Hunde, die viel Zeit im Freien verbringen, besonders in den Wäldern, im Busch oder in Gebieten mit hohem Gras, sind am häufigsten mit Lyme-Borreliose infiziert. Zecken können jedoch in Höfe an anderen Tieren getragen werden, und Hunde können sich überall dort anstecken, wo Zecken gefunden werden.

Infektionen treten während der Zeckensaison auf (in der Regel Frühjahr bis Frühherbst), aber die Zeit zwischen der Infektion und dem Auftreten von Lyme-Borreliose-Symptomen kann bis zu 2-5 Monate dauern.

Lyme-Borreliose ist in den USA und in vielen anderen Teilen der Welt zu sehen.

In den USA. Lyme-Borreliose ist am häufigsten im Nordosten der USA, zusammen mit der Pazifikküste und im mittleren Westen.

Anzeichen von Lyme-Borreliose

Wenn klinische Symptome auftreten, können sie vorübergehender oder wiederkehrender Art sein und Folgendes umfassen:

Einige Hunde mit Lyme-Borreliose können eine Nierenerkrankung entwickeln.

Anzeichen einer Nierenerkrankung können Depressionen, Erbrechen , Appetitverlust und vermehrter Durst und Harndrang sein (manchmal entwickelt sich ein Mangel an Wasserlassen).

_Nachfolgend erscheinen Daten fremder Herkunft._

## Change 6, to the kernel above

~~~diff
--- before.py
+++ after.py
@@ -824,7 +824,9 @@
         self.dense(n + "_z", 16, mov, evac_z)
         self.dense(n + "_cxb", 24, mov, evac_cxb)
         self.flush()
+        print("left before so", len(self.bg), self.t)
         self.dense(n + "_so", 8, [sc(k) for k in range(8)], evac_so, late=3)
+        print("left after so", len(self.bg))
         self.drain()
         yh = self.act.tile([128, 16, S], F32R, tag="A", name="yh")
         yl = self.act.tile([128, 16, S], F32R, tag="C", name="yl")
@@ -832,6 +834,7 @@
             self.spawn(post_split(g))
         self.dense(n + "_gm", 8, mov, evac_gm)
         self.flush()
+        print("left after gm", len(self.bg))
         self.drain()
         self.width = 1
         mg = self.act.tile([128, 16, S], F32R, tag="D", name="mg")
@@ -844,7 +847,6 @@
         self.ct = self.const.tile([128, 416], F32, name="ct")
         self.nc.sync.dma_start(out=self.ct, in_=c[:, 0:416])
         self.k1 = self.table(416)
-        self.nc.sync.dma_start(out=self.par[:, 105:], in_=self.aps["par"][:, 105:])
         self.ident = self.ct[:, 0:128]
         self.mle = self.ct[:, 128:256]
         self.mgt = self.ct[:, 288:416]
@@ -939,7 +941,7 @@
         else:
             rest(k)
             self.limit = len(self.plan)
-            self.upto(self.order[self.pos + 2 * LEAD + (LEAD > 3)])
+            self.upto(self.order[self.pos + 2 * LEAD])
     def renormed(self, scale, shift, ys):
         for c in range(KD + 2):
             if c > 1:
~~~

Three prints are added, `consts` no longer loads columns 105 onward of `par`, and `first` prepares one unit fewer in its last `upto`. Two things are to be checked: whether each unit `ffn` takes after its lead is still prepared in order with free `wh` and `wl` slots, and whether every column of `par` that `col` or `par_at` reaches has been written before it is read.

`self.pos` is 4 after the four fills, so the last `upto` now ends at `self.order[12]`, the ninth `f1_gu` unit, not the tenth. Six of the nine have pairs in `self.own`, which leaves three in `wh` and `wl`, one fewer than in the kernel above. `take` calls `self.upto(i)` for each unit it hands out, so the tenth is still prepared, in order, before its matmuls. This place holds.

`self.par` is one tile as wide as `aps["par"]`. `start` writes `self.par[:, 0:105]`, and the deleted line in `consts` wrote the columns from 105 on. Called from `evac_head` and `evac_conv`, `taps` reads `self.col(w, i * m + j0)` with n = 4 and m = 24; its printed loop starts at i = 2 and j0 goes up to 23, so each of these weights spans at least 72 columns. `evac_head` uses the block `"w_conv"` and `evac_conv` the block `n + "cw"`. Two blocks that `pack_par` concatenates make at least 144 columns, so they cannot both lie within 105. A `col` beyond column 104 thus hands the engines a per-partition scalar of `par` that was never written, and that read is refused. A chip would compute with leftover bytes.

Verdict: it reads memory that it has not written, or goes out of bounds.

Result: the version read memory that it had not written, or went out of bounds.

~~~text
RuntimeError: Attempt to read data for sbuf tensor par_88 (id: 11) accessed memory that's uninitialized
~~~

Hunde, die eine Nierenerkrankung entwickeln, können sehr krank werden und möglicherweise nicht auf eine Behandlung ansprechen.

Neurologische Erkrankungen (Verhaltensänderungen, Krampfanfälle) und Herzkomplikationen , die manchmal beim Menschen auftreten, sind bei Hunden selten.

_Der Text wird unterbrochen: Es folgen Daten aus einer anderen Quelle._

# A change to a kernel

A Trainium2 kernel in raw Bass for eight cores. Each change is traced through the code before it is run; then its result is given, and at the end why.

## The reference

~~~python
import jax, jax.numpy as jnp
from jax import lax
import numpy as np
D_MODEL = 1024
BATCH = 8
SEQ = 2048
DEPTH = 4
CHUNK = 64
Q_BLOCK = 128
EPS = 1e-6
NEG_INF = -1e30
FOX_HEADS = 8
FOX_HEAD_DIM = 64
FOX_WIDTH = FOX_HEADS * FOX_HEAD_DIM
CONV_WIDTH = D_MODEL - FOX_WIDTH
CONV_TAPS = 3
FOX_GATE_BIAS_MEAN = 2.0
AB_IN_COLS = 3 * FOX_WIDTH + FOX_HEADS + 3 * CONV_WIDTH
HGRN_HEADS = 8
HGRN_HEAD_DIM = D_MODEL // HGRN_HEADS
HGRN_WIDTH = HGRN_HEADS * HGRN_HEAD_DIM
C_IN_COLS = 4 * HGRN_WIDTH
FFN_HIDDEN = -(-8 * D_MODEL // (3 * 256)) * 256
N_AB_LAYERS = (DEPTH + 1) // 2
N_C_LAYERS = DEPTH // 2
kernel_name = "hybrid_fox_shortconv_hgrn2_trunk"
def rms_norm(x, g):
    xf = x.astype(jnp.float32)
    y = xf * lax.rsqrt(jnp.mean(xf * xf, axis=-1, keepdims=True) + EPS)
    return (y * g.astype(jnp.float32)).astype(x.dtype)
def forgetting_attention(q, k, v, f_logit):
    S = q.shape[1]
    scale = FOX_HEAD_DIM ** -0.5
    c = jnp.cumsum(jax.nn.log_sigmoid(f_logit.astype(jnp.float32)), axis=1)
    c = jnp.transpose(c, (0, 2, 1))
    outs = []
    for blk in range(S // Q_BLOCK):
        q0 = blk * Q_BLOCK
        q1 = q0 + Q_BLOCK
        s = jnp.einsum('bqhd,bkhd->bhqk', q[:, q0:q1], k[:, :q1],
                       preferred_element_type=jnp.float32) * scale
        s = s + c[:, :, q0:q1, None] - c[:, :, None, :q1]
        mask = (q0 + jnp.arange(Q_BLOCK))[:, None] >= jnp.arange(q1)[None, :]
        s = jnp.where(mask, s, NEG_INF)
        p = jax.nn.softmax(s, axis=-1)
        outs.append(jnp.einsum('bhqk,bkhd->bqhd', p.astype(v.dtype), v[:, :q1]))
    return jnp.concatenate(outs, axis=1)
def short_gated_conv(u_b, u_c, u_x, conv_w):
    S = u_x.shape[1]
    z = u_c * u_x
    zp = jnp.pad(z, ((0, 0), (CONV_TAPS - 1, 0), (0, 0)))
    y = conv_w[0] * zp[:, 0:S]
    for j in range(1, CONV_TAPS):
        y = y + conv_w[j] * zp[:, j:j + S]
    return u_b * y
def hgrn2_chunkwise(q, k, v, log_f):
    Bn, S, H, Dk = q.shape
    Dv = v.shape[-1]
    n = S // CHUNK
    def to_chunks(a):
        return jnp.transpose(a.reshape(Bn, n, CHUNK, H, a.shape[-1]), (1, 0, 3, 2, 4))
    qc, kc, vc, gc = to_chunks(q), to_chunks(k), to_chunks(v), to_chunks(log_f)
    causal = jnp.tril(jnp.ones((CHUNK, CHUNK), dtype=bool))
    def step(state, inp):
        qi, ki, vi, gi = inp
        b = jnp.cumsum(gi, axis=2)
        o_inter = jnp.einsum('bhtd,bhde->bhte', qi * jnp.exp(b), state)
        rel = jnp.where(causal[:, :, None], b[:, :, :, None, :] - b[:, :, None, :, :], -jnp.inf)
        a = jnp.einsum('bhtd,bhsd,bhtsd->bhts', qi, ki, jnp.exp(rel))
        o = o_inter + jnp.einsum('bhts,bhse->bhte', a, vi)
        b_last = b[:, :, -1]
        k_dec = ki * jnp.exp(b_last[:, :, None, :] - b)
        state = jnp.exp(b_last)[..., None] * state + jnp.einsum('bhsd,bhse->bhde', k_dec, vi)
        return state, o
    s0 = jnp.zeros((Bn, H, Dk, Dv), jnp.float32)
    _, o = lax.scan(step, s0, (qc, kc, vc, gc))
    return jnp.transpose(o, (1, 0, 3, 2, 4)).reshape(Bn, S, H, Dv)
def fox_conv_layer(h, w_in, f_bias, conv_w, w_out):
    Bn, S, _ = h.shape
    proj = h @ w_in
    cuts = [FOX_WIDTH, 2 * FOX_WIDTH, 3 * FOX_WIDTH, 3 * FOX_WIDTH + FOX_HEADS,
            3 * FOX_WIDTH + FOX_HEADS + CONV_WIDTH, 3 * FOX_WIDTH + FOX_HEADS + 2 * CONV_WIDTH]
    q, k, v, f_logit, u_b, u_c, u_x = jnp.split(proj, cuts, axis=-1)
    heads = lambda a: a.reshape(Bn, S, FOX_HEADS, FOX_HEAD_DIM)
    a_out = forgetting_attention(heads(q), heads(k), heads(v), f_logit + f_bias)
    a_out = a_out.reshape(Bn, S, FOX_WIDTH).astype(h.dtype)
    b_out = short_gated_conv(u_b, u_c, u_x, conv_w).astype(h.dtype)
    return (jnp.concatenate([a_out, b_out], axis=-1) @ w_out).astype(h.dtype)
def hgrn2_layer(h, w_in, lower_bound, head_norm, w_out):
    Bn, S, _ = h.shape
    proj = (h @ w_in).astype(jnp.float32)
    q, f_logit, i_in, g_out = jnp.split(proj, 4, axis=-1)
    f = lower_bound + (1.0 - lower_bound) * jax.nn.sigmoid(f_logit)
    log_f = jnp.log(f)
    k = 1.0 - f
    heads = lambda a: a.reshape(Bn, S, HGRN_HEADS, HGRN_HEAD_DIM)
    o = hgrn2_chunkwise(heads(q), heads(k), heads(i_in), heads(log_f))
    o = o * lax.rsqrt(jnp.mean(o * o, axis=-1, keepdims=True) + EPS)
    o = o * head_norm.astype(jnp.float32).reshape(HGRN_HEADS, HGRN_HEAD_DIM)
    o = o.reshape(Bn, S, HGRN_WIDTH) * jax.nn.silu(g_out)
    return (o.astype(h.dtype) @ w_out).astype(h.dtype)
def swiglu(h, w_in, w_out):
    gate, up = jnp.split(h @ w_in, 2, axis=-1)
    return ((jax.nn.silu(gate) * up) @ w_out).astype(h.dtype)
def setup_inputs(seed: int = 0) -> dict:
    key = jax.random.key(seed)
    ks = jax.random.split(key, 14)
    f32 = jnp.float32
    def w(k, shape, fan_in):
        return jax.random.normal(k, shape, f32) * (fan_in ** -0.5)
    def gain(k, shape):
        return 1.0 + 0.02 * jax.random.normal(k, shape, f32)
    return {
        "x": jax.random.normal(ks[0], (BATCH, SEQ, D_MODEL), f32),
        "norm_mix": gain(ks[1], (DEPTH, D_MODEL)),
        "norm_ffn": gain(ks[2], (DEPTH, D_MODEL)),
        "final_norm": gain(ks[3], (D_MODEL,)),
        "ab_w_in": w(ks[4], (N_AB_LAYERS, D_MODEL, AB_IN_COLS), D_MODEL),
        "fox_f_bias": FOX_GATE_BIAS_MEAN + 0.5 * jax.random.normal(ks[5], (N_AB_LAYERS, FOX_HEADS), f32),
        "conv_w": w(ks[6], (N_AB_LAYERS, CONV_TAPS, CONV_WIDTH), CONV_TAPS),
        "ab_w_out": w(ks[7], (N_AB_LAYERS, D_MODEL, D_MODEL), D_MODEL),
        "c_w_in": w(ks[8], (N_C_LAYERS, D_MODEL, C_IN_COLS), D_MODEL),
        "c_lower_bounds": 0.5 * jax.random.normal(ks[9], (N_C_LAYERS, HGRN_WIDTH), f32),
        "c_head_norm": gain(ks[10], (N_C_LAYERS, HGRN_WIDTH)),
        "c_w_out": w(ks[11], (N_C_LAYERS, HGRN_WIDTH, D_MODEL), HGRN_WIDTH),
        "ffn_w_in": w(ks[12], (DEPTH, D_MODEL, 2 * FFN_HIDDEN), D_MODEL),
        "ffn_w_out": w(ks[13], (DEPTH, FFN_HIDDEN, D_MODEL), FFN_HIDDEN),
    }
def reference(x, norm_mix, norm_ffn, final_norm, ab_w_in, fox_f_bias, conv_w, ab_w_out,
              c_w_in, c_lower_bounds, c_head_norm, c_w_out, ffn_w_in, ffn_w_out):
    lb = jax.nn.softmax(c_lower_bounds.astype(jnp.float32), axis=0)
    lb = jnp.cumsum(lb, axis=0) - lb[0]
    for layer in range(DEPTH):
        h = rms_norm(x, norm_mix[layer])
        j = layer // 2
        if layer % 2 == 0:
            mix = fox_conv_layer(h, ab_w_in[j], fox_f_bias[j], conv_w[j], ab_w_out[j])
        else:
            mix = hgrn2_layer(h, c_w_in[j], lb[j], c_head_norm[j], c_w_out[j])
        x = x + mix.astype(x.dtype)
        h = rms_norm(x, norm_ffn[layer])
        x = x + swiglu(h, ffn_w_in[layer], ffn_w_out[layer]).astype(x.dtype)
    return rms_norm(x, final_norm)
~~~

Diagnose der Lyme-Borreliose

Die Diagnose der Lyme-Borreliose muss auf einer Kombination von Faktoren beruhen, einschließlich der Anamnese (Zeckenexposition), klinischen Anzeichen, der Entdeckung von Antikörpern gegen B. burgdorferi- Bakterien und einer schnellen Reaktion auf die Behandlung mit Antibiotika.

Ein positiver Antikörpertest allein reicht nicht aus, um eine Diagnose zu stellen, da nicht alle Hunde, die B. burgdorferi ausgesetzt sind, erkranken und Antikörper nach Exposition längere Zeit im Blut persistieren können.

Andere diagnostische Tests, wie Blut- und Urintests, Röntgenaufnahmen und Probenahmen der Gelenkflüssigkeit, können durchgeführt werden, um auf Anzeichen einer Nierenerkrankung zu prüfen und andere Zustände mit ähnlichen Anzeichen und Symptomen auszuschließen.

Behandlung von Lyme-Borreliose

Die Behandlung mit Antibiotika führt in der Regel zu einer raschen Symptomverbesserung (Antibiotika werden noch einige Wochen fortgesetzt).

Die Behandlung kann die Bakterien nicht vollständig klären, erzeugt aber einen Zustand, in dem keine Symptome vorhanden sind (ähnlich wie bei Hunden, die keine Symptome durch eine Infektion haben).

Eine Nierenerkrankung kann einige Zeit nach der ersten Infektion auftreten. Es ist also eine gute Idee, regelmäßig nach überschüssigem Protein im Urin von Hunden mit Lyme-Borreliose zu suchen. Die frühzeitige Erkennung der Nierenerkrankung bietet die beste Prognose. Wenn eine Nierenerkrankung vorliegt, ist in der Regel eine längere Antibiotikagabe mit zusätzlichen Medikamenten zur Behandlung der Nierenerkrankung erforderlich.

Lyme-Borreliose verhindern

Bitte beachten Sie: Dieser Artikel wurde nur zu Informationszwecken zur Verfügung gestellt. Wenn Ihr Haustier irgendwelche Anzeichen von Krankheit zeigt, konsultieren Sie bitte so schnell wie möglich einen Tierarzt.